In brief: Mexico’s Banxico resumes rate-cutting cycle amid rising inflation

*Mexico’s central bank (Banxico) has lowered its benchmark interest rate by 25 basis points, bringing the rate to 6.75%. This is the first cut following a pause in the rate-cutting cycle in February, which had been preceded by one-and-a-half years of consecutive cuts. The decision split Banxico’s board, with three votes in favour and two against. This comes amid rising inflation expectations, uncertainty over US economic policy, and geopolitical conflicts. Banxico’s decision contradicts last week’s decision of the US Federal Reserve to leave interest rates unchanged due to uncertainties surrounding the war in the Middle East.
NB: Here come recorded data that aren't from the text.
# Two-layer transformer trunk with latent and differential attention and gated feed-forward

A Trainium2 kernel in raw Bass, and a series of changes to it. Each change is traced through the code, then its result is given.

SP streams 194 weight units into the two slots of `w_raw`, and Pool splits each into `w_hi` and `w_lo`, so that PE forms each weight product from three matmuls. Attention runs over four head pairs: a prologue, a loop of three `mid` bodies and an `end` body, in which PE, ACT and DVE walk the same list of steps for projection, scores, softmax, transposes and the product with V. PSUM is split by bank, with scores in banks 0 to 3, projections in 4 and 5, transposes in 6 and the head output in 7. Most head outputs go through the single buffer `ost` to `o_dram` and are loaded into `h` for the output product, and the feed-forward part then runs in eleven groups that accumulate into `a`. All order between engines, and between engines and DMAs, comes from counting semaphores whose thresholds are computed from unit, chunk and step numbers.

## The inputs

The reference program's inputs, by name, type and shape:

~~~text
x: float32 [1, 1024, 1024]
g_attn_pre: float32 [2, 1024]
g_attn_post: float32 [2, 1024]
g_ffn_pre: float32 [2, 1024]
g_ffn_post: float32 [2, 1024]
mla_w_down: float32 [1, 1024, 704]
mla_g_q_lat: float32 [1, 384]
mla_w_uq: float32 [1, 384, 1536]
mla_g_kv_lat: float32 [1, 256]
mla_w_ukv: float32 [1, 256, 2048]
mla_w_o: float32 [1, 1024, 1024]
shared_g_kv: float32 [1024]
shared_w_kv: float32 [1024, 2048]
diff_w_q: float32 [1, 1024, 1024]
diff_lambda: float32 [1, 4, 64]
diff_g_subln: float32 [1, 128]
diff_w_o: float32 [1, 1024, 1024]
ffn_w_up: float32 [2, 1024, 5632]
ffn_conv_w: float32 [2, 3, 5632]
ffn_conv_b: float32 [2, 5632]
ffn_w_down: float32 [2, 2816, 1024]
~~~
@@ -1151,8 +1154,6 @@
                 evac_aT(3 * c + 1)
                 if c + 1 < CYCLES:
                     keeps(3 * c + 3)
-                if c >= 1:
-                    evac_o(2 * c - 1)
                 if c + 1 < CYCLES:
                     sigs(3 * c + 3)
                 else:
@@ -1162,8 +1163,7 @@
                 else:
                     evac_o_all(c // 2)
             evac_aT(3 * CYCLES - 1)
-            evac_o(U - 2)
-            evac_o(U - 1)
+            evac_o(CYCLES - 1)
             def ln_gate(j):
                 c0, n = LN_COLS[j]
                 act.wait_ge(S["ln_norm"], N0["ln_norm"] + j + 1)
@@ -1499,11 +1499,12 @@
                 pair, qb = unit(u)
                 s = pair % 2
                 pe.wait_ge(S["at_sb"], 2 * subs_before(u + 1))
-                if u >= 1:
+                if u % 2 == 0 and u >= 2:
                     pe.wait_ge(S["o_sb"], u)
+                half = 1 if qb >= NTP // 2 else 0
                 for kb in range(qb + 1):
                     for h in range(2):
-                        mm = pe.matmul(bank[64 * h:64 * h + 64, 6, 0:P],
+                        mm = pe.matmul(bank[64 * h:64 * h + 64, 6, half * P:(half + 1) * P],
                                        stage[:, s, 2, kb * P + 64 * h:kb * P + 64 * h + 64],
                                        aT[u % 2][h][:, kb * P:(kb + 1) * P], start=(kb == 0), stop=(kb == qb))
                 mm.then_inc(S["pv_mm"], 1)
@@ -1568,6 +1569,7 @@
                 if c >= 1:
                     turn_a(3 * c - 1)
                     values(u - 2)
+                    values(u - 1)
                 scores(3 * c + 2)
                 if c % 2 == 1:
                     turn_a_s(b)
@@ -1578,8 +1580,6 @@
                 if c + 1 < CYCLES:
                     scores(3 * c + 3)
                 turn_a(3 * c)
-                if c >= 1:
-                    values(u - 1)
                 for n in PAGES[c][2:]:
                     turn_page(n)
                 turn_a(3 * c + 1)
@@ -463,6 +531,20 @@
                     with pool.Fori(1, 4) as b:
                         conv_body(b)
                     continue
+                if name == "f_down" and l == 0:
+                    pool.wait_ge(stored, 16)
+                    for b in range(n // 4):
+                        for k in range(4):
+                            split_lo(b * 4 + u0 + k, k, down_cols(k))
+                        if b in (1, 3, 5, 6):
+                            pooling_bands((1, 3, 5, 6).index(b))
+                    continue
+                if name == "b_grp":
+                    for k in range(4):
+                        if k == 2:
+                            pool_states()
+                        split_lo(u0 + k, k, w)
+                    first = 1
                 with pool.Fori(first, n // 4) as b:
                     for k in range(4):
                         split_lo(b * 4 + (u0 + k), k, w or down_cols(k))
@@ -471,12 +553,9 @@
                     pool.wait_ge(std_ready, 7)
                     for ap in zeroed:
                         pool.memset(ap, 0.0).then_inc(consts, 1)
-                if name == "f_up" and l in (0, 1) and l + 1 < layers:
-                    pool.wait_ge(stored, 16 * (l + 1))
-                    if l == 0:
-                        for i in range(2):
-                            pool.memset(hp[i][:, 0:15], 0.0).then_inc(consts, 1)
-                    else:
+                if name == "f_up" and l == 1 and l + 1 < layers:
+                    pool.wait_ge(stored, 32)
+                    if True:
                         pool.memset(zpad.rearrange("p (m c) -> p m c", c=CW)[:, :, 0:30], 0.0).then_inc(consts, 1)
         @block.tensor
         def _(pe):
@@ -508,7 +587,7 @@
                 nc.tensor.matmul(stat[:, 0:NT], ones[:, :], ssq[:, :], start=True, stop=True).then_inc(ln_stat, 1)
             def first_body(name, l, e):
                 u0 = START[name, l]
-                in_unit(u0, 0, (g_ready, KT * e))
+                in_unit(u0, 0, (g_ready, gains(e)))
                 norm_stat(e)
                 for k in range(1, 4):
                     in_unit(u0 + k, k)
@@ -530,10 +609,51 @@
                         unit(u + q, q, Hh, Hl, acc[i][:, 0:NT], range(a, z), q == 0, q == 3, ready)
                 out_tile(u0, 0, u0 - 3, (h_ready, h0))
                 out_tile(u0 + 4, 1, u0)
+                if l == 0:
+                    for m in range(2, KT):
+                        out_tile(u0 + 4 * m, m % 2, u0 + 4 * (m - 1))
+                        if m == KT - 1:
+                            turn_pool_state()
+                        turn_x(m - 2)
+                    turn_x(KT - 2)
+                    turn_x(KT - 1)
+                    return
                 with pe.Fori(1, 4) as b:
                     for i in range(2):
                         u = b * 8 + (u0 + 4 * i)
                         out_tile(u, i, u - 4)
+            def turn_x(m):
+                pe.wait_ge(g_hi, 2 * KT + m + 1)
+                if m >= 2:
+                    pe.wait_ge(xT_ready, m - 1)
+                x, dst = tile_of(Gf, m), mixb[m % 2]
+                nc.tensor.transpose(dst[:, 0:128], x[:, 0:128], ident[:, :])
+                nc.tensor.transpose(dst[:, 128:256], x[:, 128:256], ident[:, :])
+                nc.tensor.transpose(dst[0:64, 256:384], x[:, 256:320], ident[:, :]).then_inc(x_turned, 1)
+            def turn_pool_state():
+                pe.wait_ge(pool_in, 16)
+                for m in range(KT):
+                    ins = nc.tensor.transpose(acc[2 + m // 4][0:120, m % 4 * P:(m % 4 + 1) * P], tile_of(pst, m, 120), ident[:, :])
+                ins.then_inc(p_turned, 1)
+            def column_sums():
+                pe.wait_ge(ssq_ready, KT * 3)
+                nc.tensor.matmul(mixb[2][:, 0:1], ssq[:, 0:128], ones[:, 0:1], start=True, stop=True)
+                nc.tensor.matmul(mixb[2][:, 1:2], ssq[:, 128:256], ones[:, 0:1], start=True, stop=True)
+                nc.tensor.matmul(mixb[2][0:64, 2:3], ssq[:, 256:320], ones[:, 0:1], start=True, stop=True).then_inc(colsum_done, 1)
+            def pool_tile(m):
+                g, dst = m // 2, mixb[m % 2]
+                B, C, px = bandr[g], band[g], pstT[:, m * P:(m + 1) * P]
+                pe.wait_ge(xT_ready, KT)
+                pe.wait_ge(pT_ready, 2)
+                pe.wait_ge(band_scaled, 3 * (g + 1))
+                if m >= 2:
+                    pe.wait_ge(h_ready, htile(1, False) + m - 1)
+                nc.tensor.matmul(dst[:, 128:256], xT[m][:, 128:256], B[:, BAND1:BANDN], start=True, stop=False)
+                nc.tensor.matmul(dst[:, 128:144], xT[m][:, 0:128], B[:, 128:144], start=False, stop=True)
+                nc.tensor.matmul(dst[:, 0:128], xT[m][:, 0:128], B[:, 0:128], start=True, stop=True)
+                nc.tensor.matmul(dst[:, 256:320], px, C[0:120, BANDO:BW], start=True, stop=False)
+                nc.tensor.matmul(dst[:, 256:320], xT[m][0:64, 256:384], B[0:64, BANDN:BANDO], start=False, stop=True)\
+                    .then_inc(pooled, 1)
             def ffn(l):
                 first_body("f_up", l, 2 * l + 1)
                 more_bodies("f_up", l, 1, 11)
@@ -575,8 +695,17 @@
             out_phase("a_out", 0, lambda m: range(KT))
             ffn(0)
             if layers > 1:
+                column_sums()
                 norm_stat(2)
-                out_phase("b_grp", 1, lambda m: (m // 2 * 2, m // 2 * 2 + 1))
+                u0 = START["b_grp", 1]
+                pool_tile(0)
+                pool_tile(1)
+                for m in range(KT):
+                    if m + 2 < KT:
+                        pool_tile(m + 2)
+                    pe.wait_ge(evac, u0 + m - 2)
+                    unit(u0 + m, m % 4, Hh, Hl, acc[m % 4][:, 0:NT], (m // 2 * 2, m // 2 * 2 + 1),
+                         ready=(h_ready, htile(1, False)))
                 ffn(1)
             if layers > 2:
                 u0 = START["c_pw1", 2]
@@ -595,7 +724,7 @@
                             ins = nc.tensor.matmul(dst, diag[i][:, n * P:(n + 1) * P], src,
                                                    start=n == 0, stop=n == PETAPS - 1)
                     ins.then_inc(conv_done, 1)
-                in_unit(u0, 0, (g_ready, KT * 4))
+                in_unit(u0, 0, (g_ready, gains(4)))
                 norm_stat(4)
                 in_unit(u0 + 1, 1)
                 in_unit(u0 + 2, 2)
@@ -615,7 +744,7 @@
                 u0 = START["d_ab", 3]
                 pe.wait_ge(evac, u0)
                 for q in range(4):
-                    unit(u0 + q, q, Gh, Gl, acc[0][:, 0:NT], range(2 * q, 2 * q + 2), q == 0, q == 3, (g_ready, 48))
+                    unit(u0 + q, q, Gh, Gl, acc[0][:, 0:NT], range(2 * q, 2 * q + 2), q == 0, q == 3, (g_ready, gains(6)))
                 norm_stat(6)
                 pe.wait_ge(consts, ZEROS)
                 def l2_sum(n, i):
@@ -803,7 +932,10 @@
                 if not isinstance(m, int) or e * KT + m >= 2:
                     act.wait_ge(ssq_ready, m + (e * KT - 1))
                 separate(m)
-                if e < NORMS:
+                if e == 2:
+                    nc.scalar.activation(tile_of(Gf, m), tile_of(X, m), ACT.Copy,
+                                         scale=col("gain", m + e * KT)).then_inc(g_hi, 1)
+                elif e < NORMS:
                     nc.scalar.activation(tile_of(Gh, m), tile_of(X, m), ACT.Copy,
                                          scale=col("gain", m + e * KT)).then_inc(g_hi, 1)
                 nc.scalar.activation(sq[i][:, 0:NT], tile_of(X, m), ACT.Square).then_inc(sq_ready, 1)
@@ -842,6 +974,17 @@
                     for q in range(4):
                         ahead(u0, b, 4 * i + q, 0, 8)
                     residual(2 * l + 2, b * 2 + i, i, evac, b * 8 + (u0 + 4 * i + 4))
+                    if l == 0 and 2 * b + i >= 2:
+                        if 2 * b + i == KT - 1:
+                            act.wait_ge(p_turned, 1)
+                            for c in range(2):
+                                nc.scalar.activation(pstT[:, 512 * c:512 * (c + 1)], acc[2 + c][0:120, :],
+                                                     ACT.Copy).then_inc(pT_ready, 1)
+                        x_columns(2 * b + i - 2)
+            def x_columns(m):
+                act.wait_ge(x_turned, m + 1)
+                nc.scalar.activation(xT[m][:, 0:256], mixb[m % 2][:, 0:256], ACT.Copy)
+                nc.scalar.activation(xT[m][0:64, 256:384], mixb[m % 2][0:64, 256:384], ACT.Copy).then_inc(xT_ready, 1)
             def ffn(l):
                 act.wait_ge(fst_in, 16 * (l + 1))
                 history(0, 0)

Banxico noted that headline inflation in Mexico increased from 3.77% to 4.63% from the first two weeks in January to the first half of March, while core inflation “remained practically unchanged”, passing from 4.47% to 4.46%. The bank adjusted its headline inflation forecasts upward, now expecting inflation to reach 4.1% in the first quarter of 2026, up from 4.0% in its February meeting, while maintaining its end-2026 forecast at 3.5%. Core inflation was also projected to increase to 4.5% in the first quarter of 2026, up from 4.4%, while the forecast for Q4 2026 remained unchanged at 3.4%. The governing board said it would be “taking into account the effects of all determinants of inflation” and reaffirmed its commitment to achieving the convergence of headline inflation to 3.0% by the second quarter of 2027.